>>>>

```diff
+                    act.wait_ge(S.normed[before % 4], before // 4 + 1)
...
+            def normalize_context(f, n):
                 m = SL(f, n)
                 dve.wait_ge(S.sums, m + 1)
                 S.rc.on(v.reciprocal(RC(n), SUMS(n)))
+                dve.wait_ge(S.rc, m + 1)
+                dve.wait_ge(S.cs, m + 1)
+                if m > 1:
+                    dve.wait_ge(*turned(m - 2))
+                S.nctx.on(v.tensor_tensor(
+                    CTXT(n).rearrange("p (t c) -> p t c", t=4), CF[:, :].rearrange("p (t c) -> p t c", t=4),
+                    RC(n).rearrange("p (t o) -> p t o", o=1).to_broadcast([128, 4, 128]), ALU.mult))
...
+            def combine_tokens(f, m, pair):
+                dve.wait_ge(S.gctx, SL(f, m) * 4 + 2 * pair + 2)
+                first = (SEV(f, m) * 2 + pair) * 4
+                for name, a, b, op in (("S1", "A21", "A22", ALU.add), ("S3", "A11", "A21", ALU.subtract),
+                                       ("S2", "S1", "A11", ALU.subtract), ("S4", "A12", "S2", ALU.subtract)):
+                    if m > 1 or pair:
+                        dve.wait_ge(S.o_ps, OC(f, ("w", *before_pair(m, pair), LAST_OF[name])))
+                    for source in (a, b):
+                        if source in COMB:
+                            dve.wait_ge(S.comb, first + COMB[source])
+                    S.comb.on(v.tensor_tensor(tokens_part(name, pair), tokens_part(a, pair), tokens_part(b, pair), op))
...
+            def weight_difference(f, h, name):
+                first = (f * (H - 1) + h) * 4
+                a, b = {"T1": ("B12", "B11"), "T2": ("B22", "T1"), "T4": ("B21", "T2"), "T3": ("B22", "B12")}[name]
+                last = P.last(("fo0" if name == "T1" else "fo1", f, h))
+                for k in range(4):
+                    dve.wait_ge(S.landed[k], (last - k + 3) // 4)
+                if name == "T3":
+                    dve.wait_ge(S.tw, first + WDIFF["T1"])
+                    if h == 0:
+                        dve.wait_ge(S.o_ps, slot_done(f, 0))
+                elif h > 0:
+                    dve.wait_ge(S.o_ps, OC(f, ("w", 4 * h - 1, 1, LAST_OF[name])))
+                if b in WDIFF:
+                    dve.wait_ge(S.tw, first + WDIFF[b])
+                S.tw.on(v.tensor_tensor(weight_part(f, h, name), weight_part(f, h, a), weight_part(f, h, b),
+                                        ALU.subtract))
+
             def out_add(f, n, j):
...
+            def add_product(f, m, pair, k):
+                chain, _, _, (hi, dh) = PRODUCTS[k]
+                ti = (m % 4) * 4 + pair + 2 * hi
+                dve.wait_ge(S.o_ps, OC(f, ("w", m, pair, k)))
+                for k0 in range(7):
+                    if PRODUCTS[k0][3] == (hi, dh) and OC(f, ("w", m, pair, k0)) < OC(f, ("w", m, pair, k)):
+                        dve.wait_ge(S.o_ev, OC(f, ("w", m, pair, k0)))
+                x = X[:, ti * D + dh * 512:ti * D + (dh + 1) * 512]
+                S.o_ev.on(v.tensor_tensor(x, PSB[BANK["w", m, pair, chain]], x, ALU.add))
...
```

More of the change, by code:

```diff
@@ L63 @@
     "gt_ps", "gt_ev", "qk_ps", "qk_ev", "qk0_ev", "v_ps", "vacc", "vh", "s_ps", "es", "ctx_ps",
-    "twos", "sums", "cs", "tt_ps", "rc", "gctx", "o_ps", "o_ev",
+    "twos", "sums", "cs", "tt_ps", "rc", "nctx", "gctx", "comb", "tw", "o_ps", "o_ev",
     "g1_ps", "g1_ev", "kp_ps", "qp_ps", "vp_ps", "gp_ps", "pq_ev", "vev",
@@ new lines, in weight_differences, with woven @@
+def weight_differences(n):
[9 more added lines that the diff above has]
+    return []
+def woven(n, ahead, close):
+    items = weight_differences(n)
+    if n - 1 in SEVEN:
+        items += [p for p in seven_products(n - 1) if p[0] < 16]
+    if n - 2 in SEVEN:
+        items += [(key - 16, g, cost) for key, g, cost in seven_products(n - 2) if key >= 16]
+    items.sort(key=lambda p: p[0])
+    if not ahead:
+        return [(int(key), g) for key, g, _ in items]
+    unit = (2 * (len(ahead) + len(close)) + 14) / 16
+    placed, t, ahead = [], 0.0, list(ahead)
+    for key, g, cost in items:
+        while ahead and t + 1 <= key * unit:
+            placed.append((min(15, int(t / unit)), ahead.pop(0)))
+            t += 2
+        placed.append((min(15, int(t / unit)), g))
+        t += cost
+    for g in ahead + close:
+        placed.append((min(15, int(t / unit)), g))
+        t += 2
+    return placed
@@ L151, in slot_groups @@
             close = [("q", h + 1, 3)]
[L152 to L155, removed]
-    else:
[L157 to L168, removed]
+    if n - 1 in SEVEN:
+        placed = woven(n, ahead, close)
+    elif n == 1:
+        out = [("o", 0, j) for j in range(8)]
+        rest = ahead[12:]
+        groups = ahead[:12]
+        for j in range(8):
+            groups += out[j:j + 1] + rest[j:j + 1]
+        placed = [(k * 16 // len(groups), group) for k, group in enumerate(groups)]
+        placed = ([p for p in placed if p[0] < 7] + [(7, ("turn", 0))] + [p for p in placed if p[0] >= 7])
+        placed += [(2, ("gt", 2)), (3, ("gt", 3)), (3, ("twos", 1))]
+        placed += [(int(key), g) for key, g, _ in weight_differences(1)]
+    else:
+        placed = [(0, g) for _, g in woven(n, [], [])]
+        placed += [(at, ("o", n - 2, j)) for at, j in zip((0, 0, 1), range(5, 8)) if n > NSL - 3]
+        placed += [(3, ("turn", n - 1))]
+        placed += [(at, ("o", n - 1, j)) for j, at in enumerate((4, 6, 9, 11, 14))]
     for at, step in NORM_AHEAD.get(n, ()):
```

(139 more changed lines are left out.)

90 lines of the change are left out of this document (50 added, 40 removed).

<<<<

▸ WHAT NEEDS TO BE DONE:
Collect the complete line wherever the string "twos" appears in the records.

▸ TASK ANSWER:
-    "twos", "sums", "cs", "tt_ps", "rc", "gctx", "o_ps", "o_ev",
+    "twos", "sums", "cs", "tt_ps", "rc", "nctx", "gctx", "comb", "tw", "o_ps", "o_ev",
+        placed += [(2, ("gt", 2)), (3, ("gt", 3)), (3, ("twos", 1))]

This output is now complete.